In proposals reminiscent of the landmark 1984 breakup of AT&T;, two long-distance companies have asked federal regulators to consider splitting up parts of the Baby Bell phone companies to break the competitive logjam in the residential market.
MCI Communications filed paperwork with the Federal Communications Commission last week suggesting that the regional Bells should be required to sell off their network operations.
In late January, LCI International, another big long-distance carrier, floated a similar proposal.
The idea, though somewhat drastic, comes at an opportune time since both federal and state regulators are puzzling over why the 2-year-old Telecom Act has failed to draw new rivals into the consumer local phone market.

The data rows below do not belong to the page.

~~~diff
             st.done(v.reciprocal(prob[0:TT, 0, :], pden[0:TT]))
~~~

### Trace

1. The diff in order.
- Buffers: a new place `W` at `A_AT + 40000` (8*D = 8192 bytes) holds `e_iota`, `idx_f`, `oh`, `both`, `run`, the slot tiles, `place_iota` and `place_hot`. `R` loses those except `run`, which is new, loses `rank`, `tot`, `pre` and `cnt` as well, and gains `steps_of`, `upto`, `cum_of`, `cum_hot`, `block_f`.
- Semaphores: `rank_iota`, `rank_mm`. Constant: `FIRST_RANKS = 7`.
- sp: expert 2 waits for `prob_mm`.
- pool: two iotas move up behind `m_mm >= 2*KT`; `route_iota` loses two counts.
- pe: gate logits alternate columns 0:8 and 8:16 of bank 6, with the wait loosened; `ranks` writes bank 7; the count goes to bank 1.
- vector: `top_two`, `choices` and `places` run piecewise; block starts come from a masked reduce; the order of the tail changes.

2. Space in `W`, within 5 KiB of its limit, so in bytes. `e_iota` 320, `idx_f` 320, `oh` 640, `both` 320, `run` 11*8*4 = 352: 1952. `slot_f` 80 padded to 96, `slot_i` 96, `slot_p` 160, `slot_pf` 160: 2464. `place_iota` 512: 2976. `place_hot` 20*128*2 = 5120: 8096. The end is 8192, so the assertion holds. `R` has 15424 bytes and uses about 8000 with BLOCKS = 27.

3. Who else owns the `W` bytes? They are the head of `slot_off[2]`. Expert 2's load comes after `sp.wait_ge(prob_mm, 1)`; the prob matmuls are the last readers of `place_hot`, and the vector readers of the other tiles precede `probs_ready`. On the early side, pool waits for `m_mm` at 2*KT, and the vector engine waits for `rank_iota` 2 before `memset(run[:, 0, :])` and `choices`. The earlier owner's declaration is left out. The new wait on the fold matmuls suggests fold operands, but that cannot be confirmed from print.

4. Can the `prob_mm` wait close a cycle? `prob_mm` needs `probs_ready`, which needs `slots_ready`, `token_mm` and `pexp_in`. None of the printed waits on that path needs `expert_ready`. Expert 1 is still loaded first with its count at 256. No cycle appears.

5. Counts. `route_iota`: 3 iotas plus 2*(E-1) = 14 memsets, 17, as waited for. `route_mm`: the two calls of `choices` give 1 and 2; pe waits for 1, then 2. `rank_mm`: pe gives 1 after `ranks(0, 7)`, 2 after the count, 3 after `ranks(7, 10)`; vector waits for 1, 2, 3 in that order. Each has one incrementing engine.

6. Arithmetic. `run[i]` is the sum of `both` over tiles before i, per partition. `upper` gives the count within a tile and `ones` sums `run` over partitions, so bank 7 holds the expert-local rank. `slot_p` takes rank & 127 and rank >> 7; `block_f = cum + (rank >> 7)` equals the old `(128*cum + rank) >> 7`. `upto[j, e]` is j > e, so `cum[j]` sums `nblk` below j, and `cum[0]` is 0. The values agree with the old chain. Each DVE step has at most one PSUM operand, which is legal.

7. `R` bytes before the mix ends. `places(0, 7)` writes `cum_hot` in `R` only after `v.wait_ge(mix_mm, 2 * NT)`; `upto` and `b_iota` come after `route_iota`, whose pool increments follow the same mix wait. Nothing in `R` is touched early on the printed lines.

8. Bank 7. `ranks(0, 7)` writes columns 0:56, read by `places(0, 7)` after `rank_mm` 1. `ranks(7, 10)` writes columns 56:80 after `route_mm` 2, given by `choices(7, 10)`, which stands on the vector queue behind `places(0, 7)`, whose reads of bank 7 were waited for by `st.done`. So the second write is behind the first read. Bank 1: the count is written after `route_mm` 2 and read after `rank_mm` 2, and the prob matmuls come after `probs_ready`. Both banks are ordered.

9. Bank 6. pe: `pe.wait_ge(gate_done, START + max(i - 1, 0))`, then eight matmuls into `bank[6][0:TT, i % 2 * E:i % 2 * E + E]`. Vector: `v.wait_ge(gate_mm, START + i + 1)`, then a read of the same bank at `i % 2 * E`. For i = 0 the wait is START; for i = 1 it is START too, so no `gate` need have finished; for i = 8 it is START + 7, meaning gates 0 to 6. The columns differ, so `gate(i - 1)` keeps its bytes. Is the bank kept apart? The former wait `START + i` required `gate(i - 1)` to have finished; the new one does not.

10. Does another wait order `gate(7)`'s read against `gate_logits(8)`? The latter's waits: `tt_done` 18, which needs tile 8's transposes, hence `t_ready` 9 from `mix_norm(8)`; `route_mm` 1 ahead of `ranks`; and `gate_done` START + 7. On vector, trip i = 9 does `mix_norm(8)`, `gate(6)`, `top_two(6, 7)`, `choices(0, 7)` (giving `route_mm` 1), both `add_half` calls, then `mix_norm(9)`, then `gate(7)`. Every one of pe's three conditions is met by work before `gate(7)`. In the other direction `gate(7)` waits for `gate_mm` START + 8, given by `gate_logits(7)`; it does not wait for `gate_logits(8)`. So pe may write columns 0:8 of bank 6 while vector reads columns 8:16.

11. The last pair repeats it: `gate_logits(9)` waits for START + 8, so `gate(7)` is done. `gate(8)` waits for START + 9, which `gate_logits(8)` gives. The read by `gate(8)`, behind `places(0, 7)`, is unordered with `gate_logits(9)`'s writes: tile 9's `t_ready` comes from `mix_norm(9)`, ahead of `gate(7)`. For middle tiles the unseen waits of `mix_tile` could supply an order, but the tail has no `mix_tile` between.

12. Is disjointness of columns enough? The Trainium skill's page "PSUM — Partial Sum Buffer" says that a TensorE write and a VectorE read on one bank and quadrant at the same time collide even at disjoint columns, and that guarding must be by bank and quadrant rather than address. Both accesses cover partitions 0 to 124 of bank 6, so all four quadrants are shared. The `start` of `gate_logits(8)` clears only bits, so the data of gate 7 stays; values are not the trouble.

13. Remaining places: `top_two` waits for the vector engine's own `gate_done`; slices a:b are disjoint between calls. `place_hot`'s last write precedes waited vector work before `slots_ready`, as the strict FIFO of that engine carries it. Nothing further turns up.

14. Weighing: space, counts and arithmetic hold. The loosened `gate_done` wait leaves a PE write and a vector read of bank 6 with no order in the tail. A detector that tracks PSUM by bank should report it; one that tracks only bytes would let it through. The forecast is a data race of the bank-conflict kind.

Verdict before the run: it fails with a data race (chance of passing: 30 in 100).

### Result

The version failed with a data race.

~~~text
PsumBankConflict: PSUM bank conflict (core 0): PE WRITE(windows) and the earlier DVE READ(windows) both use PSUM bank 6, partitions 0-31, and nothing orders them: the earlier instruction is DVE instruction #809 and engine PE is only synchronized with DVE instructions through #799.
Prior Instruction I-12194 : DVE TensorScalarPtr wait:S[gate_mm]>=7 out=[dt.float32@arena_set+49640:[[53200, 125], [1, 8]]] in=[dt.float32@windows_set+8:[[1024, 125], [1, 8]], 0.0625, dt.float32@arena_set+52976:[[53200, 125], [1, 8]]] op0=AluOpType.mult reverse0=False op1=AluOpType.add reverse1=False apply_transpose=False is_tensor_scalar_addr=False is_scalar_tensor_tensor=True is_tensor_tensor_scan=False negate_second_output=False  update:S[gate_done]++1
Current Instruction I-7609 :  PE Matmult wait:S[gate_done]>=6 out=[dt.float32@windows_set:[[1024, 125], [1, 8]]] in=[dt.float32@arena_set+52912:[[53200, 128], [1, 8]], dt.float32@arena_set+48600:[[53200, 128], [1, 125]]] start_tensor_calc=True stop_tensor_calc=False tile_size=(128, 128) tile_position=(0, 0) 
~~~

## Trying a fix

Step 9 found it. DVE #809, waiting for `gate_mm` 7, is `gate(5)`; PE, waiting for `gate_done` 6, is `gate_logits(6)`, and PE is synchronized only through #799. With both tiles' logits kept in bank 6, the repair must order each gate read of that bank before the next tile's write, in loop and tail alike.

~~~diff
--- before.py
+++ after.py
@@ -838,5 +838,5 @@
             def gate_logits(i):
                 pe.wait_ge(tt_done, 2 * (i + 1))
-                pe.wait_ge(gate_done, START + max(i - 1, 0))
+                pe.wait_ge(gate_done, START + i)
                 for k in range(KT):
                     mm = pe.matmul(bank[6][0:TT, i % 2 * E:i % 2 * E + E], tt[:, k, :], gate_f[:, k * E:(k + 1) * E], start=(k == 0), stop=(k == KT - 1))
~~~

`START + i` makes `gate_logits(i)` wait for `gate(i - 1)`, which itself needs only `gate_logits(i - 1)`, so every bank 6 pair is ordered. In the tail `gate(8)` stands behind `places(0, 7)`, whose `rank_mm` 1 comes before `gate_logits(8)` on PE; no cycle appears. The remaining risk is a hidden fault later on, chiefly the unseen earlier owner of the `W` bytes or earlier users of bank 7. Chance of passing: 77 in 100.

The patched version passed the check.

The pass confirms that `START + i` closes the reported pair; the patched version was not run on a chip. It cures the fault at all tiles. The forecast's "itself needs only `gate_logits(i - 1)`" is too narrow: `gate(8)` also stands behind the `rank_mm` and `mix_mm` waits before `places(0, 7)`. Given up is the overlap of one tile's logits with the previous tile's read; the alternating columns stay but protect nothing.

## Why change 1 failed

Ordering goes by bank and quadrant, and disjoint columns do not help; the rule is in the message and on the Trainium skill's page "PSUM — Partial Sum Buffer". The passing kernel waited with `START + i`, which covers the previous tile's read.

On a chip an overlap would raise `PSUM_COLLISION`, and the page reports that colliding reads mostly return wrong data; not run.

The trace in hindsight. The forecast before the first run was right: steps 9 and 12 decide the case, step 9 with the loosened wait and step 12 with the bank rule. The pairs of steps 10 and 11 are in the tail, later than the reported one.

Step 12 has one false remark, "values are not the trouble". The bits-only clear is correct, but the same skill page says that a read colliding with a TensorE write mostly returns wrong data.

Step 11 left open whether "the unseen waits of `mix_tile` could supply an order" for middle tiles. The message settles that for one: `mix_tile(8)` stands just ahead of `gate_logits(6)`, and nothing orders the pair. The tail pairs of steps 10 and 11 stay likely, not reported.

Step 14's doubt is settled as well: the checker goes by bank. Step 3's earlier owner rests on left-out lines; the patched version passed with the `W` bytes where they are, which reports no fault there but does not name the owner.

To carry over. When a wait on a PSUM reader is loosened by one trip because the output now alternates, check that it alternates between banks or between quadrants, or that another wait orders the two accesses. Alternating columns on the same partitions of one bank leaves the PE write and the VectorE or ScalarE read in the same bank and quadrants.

Much to the dismay of the local phone companies, which flatly reject the concept, some regulators are at least willing to consider the arguments.
LCI's plan is under review by the FCC, as well as by state regulators in Illinois and Oklahoma.
At a recent hearing held by California regulators, LCI urged the state to consider its plan.
"My experience in attempting to pry open local markets for LCI has convinced me that we need a new approach if we are to see broad-based local competition develop," Anne Bingaman, a former Justice Department antitrust chief and president of LCI's local phone division, said during the California Public Utilities Commission hearing late last month.
Under LCI's plan, Pacific Bell would create one unit (nicknamed "ServCo") for selling phone service to customers, and a separate unit ("NetCo") for selling access to its lines to rival phone companies.
The units would operate separately but remain under common ownership until being sold off, according to LCI's plan. Any Bell company that adopted the separation concept would win fast-track entry into the long-distance market if other requirements were met.
MCI's proposal is more aggressive. It requires the local phone companies to immediately sell off their network business to ensure the elimination of any conflicts of interest.
"I'm proposing a complete divestiture," said Michael Pelcovits, chief economist for MCI. "I agree that it's radical, but so was the divestiture in the early 1980s, and the result of that was a tremendous amount of customer benefit in competition in long-distance."
Both companies say that breaking up the Bells would resolve one of the biggest sticking points in deregulation: how to guarantee equal access to the priceless phone networks that connect Pacific Bell and its sister Bell companies to homes and businesses throughout their regions.
Rivals can get around the problem by installing their own phone lines to the home, but that kind of massive network project is too costly to pay off in the consumer market. Only cable companies and others with existing lines into homes have even attempted that route.
Many companies, therefore, have focused on offering local phone service as a reseller. Under that strategy, competitors buy access to the existing lines through discount wholesale agreements with the incumbent Bell company.
But long-distance carriers have long questioned the viability of a wholesale plan that requires Baby Bells to cooperate with rivals and sell them access to their networks, and at the same time compete with them for phone customers.
Bingaman noted that the inherent conflict of interest creates an incentive for each Bell "to block the ability of those carrier-customers . . . to take away their near-monopoly hold on the local telephone market."
Not surprisingly, the response from the Bells has been less than enthusiastic.
"The RBOCs don't seem to be in favor of it," MCI spokeswoman Barbara Gibson deadpanned.
Pacific Bell spokesman Steve Getzug declined to comment on the plans, except to say, "We believe the process that's in place is going well."